Evolution is also not about how life began, but how it has evolved.

"Evolution is not about how life began, but how it has evolved."

In 1859 Charles Darwin, a British naturalist, published a book, “On the Origin of The Species by Means of Natural Selection”, which after its publication, caused a great deal of controversy that still continues today. It is the only scientific theory that has engendered so much vilification and the only one non-scientists feel they can comment on even though the overwhelming majority do not know anything about evolution.

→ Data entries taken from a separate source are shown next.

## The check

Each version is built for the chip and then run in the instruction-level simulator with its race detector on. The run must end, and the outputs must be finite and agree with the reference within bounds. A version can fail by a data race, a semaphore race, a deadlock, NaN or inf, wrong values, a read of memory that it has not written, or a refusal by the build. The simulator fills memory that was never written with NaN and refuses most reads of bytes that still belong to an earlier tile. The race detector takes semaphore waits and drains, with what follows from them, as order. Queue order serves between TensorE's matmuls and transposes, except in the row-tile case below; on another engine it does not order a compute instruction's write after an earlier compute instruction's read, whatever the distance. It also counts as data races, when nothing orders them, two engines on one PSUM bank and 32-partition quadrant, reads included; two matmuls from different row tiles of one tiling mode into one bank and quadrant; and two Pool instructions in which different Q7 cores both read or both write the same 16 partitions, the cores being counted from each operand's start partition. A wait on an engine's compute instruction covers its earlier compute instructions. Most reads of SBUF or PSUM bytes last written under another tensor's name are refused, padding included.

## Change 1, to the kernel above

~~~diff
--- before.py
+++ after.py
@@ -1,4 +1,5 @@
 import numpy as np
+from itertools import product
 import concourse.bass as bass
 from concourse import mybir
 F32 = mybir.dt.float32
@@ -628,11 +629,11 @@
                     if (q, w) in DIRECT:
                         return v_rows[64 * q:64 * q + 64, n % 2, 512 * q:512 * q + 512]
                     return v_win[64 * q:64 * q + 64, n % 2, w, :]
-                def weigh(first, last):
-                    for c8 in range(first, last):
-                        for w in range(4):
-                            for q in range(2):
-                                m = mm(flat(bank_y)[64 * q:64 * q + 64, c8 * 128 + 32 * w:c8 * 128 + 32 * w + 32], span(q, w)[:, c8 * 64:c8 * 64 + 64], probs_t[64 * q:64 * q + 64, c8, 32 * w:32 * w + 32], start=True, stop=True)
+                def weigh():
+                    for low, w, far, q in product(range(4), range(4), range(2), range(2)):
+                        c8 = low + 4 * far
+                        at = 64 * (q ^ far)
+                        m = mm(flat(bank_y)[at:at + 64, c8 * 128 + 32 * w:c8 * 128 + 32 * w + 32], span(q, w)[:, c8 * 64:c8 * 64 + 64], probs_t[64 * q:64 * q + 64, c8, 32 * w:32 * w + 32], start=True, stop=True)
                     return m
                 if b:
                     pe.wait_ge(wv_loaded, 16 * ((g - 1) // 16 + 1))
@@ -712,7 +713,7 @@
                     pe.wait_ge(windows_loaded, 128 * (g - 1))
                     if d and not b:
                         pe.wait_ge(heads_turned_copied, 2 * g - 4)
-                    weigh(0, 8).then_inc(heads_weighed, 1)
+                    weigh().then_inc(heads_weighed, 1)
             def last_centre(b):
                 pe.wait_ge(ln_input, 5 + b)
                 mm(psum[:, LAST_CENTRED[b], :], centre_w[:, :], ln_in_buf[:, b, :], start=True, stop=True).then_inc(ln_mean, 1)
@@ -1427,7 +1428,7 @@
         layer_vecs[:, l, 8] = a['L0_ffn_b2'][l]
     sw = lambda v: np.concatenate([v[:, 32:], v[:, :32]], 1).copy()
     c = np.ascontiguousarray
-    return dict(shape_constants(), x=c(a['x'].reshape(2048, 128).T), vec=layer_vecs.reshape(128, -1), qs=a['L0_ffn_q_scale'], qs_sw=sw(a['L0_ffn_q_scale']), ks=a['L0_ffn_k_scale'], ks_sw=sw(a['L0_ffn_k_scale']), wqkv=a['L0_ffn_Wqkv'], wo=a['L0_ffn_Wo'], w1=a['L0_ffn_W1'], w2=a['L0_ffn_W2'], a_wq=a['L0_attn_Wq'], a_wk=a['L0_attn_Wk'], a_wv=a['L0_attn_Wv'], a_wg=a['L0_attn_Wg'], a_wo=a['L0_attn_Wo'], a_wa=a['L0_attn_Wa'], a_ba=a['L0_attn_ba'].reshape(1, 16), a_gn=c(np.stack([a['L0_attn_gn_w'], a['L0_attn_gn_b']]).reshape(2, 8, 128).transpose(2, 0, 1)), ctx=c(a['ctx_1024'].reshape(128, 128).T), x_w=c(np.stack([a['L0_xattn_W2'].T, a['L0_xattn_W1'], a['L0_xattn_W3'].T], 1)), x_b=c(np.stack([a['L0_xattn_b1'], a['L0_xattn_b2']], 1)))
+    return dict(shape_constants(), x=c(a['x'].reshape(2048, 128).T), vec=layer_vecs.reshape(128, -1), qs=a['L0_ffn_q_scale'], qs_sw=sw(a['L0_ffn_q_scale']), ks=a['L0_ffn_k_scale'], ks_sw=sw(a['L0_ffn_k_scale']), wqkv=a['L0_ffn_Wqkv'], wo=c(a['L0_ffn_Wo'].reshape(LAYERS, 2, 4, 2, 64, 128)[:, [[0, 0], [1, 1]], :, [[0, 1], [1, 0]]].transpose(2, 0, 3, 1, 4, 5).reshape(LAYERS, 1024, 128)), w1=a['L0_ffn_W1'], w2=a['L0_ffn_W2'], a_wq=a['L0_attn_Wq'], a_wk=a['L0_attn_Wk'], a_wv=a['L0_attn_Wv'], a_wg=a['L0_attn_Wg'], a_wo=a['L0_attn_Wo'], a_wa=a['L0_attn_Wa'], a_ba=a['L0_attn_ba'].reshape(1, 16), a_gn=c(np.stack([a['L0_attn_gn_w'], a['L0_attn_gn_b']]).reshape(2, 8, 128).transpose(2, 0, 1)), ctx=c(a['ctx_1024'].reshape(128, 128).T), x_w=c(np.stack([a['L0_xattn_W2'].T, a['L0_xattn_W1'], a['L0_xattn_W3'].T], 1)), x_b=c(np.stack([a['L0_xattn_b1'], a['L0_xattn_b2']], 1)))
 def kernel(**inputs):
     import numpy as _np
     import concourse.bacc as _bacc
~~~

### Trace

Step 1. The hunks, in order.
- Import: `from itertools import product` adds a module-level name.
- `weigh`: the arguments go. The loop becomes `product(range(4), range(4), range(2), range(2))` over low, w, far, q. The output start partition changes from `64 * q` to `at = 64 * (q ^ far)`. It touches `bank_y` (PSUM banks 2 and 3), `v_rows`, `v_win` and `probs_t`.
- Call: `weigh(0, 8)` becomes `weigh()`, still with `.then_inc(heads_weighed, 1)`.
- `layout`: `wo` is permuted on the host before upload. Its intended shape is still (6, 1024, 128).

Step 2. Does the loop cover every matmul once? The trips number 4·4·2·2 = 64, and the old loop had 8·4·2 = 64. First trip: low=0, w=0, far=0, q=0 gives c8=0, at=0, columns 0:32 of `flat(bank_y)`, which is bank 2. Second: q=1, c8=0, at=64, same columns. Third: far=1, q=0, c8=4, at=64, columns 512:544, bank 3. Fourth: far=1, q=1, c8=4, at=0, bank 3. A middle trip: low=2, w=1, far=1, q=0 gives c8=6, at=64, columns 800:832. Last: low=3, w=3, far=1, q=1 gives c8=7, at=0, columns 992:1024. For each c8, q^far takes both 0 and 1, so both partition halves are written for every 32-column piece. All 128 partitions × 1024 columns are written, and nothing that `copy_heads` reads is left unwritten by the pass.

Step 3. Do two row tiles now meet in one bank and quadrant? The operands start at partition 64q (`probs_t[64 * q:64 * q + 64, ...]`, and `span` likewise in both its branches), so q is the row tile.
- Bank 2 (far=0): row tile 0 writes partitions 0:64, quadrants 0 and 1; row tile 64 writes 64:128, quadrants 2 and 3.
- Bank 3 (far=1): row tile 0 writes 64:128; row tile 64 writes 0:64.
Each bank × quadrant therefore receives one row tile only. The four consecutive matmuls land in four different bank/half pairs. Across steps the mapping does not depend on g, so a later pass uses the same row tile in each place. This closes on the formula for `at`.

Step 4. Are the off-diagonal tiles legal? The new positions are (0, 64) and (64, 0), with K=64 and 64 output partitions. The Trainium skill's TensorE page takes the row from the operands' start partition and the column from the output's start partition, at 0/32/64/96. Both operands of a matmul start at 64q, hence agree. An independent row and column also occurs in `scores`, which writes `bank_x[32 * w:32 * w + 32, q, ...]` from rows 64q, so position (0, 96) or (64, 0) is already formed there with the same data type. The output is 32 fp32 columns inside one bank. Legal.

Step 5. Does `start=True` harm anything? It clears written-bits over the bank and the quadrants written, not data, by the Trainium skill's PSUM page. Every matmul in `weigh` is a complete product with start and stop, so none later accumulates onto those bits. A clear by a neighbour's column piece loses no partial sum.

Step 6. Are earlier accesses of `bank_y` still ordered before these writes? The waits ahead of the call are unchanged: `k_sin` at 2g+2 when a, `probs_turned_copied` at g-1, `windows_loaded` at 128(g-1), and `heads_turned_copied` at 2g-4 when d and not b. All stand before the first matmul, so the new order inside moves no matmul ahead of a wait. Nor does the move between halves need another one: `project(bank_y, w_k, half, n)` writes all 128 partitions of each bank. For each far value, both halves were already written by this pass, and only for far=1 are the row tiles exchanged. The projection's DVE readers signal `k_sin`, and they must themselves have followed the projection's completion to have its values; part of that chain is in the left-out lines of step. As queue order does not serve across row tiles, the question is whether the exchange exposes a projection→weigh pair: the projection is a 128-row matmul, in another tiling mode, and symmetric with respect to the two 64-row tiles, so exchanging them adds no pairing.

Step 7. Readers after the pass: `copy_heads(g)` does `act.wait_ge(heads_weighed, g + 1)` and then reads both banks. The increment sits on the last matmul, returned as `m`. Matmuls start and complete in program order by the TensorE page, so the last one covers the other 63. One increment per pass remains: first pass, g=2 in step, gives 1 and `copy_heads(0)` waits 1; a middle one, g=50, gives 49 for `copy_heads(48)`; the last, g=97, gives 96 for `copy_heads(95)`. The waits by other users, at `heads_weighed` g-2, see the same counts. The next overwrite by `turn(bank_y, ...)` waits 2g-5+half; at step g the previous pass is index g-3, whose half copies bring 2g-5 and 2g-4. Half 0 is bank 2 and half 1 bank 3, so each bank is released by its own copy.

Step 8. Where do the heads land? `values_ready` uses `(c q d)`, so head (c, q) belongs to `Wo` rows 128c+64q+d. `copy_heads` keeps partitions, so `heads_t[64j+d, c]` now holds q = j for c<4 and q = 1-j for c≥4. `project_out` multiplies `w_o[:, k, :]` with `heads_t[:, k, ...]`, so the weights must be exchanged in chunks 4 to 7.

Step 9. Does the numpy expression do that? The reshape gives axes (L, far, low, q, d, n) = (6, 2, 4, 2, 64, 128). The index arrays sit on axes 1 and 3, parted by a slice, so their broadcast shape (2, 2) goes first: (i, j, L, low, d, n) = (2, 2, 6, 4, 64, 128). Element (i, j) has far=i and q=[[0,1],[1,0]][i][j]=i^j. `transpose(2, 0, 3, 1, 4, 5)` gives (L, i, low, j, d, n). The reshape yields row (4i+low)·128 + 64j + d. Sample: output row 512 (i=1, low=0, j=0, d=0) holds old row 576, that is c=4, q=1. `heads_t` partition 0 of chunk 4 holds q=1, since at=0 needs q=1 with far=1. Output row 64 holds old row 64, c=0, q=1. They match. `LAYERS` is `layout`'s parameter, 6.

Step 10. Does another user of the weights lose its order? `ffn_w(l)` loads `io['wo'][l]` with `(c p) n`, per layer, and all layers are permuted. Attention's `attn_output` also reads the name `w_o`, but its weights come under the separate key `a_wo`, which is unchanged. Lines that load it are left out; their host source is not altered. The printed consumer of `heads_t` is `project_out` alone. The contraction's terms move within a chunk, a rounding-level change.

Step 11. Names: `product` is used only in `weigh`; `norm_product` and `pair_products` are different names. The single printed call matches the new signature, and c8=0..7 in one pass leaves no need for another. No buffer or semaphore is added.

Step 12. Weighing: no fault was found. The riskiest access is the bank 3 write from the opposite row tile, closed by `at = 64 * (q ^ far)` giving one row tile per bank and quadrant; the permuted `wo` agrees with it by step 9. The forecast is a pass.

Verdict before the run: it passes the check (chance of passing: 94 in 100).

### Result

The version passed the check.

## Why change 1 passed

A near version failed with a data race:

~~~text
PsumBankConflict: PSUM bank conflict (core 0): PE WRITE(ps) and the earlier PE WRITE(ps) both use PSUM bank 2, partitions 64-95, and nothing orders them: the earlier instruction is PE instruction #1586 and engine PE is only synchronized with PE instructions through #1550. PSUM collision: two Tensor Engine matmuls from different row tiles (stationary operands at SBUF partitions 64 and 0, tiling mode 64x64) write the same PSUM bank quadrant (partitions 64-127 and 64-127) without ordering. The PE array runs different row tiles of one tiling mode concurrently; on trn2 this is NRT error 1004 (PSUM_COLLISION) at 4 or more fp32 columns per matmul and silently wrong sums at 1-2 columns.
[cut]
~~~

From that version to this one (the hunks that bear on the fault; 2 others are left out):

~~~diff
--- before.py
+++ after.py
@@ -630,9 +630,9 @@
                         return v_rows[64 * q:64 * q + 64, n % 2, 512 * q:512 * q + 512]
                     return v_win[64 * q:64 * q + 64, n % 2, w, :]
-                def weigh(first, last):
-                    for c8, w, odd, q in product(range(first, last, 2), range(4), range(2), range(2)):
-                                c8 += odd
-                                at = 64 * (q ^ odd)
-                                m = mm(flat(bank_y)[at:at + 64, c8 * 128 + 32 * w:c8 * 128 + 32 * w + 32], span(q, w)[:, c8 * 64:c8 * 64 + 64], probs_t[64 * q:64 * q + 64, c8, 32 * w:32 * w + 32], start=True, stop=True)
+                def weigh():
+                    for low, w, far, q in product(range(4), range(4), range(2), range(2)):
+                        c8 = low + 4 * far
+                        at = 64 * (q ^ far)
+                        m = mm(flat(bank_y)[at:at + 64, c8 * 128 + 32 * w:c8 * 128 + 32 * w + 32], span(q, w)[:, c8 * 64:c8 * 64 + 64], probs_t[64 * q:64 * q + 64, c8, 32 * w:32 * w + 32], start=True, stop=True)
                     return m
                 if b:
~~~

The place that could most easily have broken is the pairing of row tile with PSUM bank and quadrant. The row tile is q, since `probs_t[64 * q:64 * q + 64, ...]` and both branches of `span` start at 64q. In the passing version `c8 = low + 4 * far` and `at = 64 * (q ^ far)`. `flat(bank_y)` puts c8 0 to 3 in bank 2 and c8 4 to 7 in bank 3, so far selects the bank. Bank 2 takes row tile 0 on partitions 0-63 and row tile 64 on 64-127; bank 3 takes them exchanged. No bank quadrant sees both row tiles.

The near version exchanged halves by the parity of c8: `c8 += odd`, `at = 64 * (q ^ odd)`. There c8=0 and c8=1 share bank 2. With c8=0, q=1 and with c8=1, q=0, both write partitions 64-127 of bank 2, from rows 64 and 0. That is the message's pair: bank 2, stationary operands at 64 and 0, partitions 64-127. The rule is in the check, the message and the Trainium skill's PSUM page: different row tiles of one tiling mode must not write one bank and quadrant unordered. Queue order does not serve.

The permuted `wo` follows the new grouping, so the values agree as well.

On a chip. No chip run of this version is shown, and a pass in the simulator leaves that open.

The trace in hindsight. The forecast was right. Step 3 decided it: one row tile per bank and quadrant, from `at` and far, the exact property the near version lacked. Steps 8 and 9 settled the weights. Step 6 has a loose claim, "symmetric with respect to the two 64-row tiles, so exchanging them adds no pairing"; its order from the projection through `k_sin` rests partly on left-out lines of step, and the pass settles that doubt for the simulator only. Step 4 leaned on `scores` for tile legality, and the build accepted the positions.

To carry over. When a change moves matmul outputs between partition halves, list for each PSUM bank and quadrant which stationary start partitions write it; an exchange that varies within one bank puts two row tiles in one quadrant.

No one questions Einstein’s theory of relativity or quantum theory, but many still question the theory of evolution even though 99 per cent of US scientists accept the theory as fact.

What is the theory of evolution and how does it work? A simple but long way of putting it is that life on earth began with one primitive species and gradually over a period of 3,500 million (3.5 billion) years, through small (or occasionally large) changes which could be passed on to the next generation (known as heritable changes) produced many new and diverse species. The mechanism for most, but not all, of evolutionary change is natural selection. Lesser mechanisms include genetic drift, sexual selection and symbiogenesis.

The process by which small changes occur is called mutation and is an entirely random event. However, natural selection is far from random. Natural selection is the process where those small changes endow the organism with favourable or deleterious traits making it more or less likely to live to reproduce. The organism with favourable traits will survive and reproduce, those with unfavourable traits will not. Eventually all of the subsequent generations will possess this trait.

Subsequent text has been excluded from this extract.